Records contained in a dataset:
===============
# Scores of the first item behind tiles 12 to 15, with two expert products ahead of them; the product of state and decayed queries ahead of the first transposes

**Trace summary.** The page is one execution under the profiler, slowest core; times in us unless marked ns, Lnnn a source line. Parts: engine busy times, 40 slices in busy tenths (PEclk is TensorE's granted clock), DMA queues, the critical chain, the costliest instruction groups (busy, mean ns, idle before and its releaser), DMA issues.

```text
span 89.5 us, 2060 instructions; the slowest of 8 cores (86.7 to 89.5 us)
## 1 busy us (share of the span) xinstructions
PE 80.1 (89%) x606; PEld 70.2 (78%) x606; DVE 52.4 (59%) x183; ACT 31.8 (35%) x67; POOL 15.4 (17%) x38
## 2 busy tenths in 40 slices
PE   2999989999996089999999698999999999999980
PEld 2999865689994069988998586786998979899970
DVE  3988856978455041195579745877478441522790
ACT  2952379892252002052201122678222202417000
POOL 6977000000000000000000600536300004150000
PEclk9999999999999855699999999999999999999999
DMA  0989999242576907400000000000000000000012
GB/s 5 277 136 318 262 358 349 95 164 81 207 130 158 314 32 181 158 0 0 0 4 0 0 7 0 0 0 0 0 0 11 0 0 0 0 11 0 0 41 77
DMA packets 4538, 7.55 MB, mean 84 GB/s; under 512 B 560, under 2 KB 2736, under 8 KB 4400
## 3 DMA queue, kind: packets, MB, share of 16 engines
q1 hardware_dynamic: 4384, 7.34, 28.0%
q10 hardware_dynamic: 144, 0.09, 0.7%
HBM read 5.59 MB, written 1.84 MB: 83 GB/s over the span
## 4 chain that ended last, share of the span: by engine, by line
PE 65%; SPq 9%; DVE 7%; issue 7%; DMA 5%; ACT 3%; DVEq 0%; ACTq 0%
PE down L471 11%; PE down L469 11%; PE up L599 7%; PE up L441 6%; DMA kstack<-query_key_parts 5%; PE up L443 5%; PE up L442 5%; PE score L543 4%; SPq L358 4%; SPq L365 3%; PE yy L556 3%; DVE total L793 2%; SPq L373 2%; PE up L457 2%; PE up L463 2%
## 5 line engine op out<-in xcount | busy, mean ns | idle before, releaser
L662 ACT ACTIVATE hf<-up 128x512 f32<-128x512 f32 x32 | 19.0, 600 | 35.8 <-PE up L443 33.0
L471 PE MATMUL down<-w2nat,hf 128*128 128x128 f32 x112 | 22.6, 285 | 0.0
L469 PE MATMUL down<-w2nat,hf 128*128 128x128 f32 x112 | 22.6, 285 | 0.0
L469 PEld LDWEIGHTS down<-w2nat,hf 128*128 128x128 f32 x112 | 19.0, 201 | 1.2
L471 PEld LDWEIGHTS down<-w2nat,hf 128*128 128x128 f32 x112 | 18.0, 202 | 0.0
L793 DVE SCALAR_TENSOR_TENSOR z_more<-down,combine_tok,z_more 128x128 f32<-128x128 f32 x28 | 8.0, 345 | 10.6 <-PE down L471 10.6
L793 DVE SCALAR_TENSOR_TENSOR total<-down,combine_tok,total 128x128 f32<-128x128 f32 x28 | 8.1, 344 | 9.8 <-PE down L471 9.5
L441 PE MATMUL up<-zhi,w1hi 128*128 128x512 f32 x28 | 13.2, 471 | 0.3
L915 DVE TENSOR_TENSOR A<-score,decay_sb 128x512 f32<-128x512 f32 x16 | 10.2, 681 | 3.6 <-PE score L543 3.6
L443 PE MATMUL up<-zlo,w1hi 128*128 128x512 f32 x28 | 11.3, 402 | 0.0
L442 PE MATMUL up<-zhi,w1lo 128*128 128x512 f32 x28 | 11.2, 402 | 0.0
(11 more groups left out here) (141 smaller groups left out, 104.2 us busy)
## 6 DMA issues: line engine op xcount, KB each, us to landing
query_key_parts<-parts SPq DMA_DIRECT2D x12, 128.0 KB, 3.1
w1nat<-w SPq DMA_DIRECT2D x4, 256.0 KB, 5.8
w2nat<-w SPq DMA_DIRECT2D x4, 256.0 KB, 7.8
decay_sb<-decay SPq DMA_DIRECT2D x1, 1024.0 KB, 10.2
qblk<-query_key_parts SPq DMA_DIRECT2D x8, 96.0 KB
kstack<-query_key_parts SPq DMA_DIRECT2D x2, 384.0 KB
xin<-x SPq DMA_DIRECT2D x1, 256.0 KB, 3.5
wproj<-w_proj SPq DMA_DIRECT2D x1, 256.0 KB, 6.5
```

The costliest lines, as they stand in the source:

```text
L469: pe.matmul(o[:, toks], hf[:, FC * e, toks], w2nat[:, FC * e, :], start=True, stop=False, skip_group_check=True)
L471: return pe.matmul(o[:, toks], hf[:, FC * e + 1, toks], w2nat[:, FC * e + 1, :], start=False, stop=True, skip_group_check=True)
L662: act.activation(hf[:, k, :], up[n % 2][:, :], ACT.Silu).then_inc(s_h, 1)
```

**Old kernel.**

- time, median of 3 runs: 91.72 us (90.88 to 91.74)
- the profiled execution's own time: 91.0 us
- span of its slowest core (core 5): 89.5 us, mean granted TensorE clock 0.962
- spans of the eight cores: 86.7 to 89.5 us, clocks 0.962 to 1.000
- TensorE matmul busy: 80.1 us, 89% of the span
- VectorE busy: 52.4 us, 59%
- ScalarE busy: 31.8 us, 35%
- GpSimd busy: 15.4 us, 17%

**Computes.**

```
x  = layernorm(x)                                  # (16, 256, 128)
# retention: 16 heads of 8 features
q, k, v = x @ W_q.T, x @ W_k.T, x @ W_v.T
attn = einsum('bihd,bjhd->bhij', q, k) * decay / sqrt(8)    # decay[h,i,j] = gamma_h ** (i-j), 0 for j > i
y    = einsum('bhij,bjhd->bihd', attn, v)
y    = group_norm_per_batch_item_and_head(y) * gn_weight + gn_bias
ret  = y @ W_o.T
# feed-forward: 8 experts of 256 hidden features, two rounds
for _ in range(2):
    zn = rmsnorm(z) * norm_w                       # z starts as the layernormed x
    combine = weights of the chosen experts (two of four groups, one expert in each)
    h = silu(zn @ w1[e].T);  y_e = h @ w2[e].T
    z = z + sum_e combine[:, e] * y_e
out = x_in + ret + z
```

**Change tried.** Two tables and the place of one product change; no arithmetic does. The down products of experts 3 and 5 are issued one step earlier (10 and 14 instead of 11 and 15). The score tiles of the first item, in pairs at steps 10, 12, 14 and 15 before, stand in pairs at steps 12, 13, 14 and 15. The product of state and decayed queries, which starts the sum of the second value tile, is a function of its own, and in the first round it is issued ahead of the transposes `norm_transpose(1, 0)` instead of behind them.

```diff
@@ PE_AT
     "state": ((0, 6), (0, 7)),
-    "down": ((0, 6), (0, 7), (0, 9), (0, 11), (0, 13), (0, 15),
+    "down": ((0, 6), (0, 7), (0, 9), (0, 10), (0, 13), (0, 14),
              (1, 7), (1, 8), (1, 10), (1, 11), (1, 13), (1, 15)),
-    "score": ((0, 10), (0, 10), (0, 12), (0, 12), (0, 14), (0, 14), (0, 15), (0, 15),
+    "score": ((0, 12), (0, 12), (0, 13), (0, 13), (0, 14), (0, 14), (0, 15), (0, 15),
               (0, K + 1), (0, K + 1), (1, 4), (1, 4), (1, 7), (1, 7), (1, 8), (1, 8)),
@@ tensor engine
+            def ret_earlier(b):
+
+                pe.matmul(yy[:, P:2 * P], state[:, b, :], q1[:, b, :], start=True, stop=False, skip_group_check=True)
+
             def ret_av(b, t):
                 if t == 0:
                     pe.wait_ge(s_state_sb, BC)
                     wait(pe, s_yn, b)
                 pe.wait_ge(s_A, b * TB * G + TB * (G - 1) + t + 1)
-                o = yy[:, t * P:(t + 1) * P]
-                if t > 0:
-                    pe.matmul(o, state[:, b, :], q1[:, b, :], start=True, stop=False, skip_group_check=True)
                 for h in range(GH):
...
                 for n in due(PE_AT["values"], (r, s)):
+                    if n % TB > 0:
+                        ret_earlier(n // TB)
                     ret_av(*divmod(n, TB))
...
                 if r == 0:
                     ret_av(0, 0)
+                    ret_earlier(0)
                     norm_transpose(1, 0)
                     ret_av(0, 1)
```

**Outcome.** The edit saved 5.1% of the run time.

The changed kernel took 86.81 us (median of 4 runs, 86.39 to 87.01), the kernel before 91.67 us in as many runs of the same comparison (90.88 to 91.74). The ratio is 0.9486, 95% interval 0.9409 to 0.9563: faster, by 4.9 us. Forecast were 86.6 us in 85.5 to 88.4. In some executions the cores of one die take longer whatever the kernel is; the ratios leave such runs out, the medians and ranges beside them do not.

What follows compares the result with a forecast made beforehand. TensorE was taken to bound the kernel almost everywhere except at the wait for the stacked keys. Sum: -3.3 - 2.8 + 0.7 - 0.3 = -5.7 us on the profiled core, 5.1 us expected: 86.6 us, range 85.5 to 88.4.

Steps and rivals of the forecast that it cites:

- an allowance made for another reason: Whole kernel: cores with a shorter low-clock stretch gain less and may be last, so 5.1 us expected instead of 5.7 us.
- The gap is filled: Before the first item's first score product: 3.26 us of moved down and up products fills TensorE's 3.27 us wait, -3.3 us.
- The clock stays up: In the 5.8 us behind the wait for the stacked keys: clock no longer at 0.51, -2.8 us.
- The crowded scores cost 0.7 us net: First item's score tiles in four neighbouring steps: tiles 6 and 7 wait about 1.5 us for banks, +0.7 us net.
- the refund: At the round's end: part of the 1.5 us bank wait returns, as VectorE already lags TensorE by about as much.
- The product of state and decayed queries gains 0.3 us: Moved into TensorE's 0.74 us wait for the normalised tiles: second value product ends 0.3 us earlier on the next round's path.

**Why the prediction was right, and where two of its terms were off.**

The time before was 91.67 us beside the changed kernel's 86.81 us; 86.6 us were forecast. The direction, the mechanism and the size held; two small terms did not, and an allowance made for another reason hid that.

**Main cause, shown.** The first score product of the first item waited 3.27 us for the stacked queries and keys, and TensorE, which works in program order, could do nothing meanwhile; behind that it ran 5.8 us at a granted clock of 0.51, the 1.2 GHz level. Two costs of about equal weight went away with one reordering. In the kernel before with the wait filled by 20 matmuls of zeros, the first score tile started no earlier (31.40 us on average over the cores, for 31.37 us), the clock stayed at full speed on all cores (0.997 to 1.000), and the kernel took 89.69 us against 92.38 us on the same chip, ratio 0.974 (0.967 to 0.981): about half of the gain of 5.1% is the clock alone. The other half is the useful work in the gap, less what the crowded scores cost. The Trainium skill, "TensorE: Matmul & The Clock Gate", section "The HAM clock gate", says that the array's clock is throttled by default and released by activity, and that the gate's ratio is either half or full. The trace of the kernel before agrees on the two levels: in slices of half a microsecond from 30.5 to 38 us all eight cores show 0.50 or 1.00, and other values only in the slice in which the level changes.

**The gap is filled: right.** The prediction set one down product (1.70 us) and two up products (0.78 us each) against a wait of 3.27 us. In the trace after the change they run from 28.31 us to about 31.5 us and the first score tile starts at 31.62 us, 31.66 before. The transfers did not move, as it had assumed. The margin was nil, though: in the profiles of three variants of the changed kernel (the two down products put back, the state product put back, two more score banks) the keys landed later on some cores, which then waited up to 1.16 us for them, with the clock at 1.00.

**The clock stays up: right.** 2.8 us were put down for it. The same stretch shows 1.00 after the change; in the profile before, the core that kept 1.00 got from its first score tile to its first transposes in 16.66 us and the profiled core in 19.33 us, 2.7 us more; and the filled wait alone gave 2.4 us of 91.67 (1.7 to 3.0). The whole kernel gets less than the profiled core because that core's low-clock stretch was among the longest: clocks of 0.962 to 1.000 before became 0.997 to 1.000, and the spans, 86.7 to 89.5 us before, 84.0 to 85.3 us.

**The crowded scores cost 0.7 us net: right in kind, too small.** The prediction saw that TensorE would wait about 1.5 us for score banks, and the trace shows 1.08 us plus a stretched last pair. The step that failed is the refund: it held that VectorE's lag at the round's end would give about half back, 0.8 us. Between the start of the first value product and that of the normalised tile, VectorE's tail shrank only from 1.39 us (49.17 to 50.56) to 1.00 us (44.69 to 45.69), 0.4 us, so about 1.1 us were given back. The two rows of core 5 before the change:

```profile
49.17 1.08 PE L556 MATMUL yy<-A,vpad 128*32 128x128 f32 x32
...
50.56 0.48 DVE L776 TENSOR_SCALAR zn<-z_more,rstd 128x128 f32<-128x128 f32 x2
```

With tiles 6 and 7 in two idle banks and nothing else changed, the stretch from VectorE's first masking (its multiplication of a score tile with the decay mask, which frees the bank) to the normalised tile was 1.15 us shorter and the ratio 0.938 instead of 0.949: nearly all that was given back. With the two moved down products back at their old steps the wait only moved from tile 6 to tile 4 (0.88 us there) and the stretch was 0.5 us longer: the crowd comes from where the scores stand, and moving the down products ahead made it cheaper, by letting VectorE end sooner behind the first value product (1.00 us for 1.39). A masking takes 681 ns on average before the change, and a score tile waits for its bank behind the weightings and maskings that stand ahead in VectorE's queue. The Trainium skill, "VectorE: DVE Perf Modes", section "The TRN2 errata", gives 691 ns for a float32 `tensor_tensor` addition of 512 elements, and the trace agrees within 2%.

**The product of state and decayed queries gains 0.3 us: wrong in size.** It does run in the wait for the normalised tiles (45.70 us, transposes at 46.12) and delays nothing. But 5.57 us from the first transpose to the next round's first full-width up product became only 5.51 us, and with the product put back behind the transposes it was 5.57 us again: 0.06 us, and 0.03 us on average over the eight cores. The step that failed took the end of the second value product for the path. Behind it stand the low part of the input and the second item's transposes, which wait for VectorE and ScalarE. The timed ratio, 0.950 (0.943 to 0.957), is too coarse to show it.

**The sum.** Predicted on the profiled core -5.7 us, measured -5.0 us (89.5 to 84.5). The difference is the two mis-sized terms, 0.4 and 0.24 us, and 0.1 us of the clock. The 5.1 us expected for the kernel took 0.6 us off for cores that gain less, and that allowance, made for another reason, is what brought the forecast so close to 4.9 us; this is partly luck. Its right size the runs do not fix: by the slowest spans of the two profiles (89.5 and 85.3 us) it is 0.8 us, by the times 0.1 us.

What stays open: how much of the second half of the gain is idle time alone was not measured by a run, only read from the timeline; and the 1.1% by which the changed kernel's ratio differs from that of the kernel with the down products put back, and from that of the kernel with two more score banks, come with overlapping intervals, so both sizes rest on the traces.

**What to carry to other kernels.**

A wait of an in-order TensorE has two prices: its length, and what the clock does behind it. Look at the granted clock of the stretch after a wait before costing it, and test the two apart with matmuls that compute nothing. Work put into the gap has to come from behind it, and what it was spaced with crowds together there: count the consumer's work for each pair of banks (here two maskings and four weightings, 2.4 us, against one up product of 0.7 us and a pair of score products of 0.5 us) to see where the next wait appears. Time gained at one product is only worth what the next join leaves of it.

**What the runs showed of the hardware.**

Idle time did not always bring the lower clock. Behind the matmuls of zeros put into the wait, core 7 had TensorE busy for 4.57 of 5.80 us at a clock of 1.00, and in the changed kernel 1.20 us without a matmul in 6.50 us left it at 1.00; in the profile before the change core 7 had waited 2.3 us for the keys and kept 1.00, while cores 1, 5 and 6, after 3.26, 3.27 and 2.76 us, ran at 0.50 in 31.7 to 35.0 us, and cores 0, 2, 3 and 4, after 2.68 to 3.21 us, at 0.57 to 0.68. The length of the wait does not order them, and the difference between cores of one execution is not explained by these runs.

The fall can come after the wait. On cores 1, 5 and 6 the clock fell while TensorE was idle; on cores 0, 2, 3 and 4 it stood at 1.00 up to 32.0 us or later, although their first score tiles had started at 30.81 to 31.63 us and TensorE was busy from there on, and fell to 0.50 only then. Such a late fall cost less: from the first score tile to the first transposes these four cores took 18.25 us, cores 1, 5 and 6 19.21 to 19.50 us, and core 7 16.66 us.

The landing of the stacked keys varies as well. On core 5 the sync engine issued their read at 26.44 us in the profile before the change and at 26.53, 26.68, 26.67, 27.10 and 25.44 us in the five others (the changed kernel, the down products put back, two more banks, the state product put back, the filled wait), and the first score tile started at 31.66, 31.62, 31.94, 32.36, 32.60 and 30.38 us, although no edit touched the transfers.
===============
Exercise instructions. Read the data above and pull out each line that holds the string "xcount".

Final answer.
## 5 line engine op out<-in xcount | busy, mean ns | idle before, releaser
## 6 DMA issues: line engine op xcount, KB each, us to landing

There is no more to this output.